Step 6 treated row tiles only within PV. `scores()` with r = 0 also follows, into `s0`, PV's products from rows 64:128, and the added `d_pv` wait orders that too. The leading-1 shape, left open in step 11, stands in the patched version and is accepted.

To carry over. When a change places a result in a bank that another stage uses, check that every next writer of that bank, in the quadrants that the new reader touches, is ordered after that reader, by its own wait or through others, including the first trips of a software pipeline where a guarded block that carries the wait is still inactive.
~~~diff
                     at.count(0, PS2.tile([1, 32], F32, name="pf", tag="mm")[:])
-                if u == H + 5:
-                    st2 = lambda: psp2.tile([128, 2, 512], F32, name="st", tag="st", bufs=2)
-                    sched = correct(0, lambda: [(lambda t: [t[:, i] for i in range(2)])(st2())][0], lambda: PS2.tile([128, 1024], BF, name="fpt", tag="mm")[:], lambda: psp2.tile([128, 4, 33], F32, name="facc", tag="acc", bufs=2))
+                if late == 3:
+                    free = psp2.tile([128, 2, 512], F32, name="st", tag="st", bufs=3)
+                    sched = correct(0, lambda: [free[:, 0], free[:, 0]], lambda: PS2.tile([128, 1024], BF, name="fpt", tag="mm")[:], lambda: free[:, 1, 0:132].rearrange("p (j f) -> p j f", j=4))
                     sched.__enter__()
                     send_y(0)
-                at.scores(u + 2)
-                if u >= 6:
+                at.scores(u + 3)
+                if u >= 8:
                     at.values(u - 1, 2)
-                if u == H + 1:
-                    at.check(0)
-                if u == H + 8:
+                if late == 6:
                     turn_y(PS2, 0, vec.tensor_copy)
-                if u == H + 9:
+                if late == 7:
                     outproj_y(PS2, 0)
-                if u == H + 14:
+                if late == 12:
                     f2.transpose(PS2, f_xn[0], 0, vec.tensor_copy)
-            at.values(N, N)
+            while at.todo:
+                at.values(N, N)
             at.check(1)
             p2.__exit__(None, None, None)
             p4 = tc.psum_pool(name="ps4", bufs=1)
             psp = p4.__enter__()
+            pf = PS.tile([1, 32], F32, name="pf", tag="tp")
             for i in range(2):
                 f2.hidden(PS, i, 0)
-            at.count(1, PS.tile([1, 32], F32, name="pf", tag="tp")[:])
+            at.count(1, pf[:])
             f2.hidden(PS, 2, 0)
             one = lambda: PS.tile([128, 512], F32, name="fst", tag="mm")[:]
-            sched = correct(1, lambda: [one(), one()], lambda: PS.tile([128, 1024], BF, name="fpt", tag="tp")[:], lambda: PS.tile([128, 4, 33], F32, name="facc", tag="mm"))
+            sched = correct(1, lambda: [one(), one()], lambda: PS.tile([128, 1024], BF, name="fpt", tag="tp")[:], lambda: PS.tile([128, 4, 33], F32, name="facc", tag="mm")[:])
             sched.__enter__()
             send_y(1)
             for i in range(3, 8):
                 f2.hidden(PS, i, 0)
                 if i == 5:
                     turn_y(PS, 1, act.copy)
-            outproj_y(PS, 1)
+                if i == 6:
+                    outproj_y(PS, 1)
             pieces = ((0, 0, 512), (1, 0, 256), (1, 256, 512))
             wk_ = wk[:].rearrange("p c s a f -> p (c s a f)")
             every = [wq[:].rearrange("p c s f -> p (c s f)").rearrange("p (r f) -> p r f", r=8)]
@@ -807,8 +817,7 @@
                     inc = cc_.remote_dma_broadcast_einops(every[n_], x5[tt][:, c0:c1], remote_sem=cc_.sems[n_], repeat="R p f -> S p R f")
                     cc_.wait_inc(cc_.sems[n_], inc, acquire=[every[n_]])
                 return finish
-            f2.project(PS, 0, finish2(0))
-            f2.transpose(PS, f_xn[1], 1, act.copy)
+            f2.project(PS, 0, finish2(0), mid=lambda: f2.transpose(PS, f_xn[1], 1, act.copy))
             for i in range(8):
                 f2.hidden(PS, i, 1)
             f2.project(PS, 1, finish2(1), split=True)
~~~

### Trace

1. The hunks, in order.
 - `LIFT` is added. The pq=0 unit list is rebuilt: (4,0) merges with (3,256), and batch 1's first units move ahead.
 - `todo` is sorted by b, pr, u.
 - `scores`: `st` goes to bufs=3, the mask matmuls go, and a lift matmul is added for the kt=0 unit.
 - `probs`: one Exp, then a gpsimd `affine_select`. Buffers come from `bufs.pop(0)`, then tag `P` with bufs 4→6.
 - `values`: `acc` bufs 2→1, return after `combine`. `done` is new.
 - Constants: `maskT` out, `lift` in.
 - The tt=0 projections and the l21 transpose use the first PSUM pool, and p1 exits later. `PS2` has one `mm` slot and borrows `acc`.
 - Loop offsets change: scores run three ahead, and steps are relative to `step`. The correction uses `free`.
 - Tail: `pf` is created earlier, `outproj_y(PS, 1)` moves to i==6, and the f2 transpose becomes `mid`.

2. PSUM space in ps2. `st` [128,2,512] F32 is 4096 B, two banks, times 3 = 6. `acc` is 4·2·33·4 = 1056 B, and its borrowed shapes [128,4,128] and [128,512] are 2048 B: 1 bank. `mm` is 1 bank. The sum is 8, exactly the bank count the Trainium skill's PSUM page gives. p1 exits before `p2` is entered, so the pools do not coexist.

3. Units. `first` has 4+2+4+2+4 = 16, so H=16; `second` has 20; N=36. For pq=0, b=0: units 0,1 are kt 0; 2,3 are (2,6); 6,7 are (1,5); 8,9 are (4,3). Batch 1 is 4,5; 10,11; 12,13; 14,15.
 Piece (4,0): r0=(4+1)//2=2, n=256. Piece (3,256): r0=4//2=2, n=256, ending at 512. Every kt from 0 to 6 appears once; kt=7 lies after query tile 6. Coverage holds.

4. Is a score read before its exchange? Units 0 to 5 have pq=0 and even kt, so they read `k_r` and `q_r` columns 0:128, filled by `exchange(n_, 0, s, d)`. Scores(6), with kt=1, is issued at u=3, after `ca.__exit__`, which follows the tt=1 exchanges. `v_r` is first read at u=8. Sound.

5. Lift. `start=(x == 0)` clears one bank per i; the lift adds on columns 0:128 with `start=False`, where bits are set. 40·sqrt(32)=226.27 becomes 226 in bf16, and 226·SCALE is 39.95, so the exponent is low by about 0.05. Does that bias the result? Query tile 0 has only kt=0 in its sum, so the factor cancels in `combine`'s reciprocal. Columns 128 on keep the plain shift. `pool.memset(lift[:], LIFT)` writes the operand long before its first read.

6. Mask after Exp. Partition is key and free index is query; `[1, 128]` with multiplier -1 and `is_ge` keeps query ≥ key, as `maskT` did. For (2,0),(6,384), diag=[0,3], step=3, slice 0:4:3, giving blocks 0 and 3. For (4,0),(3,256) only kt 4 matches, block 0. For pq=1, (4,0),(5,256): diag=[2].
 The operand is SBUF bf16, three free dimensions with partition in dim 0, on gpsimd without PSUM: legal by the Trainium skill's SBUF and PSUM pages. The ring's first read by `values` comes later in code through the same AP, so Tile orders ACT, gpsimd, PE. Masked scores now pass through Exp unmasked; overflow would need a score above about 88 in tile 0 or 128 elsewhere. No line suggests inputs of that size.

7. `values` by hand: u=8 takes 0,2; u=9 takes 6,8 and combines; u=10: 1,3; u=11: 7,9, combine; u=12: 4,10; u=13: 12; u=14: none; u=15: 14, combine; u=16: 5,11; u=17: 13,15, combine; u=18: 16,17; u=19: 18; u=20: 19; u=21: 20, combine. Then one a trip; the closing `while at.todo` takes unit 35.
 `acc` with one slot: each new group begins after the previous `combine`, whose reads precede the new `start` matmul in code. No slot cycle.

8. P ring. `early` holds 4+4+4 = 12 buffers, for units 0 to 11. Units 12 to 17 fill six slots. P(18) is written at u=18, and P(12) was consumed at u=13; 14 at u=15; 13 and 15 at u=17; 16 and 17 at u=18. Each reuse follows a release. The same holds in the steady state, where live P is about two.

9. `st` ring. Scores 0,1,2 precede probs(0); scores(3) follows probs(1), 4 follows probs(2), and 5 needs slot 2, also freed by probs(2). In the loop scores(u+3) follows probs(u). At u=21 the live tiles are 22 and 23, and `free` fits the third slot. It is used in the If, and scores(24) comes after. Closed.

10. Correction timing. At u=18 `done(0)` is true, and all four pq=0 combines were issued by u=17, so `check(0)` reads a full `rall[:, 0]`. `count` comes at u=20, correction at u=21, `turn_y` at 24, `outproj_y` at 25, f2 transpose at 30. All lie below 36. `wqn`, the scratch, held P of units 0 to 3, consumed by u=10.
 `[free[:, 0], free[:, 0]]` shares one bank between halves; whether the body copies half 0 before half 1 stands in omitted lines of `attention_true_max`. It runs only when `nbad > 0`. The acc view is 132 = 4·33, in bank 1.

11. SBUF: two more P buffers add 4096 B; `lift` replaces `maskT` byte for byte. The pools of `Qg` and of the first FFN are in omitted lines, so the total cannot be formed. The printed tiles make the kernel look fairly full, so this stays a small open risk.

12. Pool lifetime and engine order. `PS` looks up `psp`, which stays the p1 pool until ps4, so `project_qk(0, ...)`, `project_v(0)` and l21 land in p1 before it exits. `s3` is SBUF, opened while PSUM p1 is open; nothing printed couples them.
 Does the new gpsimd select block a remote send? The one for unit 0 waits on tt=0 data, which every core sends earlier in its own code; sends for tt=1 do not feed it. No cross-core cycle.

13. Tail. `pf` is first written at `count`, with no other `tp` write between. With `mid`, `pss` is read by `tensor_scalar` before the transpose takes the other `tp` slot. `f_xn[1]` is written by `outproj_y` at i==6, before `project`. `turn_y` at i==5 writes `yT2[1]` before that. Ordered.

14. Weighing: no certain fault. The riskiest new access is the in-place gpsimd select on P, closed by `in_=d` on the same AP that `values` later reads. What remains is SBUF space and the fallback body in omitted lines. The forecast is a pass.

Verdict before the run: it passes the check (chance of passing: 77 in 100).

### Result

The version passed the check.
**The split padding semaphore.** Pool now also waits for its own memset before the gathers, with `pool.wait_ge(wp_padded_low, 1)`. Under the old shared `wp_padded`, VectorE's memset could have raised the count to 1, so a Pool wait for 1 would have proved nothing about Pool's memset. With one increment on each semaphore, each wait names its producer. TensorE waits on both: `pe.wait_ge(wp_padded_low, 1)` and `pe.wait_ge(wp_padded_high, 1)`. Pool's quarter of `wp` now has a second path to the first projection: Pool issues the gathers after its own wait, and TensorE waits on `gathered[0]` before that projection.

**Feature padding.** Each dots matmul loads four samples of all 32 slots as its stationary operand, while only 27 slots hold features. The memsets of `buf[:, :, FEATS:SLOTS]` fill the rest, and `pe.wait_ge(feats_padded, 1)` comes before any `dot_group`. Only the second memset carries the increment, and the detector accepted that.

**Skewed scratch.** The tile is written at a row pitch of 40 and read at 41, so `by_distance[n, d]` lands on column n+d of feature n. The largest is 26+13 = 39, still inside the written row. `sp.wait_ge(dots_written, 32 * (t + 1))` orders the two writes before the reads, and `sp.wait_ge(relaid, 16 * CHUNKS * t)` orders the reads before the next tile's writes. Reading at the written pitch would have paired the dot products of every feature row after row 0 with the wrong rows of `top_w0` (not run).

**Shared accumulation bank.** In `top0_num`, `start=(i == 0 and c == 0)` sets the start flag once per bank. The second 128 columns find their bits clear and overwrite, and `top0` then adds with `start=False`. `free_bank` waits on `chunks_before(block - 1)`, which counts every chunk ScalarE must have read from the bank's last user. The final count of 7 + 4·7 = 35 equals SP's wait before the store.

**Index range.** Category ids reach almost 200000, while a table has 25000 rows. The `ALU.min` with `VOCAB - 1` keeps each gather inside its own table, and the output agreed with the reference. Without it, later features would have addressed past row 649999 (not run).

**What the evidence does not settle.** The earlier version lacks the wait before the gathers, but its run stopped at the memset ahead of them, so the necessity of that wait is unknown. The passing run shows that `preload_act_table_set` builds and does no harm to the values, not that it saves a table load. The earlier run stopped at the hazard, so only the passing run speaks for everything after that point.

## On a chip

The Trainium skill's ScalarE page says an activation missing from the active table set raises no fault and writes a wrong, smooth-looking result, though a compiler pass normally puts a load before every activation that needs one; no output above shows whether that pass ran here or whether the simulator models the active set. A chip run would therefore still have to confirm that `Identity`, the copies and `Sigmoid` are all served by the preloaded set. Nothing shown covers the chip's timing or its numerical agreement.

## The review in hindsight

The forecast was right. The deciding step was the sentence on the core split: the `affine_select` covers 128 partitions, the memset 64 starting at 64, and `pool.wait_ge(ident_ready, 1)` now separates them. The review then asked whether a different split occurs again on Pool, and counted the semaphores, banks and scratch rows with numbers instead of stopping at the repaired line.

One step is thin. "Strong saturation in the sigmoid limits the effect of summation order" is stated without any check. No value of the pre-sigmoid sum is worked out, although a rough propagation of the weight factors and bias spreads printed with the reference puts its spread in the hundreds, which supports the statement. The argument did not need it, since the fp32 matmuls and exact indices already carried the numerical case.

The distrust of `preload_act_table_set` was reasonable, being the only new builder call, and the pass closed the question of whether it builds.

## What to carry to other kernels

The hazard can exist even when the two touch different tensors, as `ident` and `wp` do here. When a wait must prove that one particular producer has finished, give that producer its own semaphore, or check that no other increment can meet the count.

****************************************

## Your task
All that is wanted is a faithful reproduction of the line above with "the kt=0 unit.", the line with "- The tt=0 projections", and every line in between.

## Exercise output
 - `scores`: `st` goes to bufs=3, the mask matmuls go, and a lift matmul is added for the kt=0 unit.
 - `probs`: one Exp, then a gpsimd `affine_select`. Buffers come from `bufs.pop(0)`, then tag `P` with bufs 4→6.
 - `values`: `acc` bufs 2→1, return after `combine`. `done` is new.
 - Constants: `maskT` out, `lift` in.
 - The tt=0 projections and the l21 transpose use the first PSUM pool, and p1 exits later. `PS2` has one `mm` slot and borrows `acc`.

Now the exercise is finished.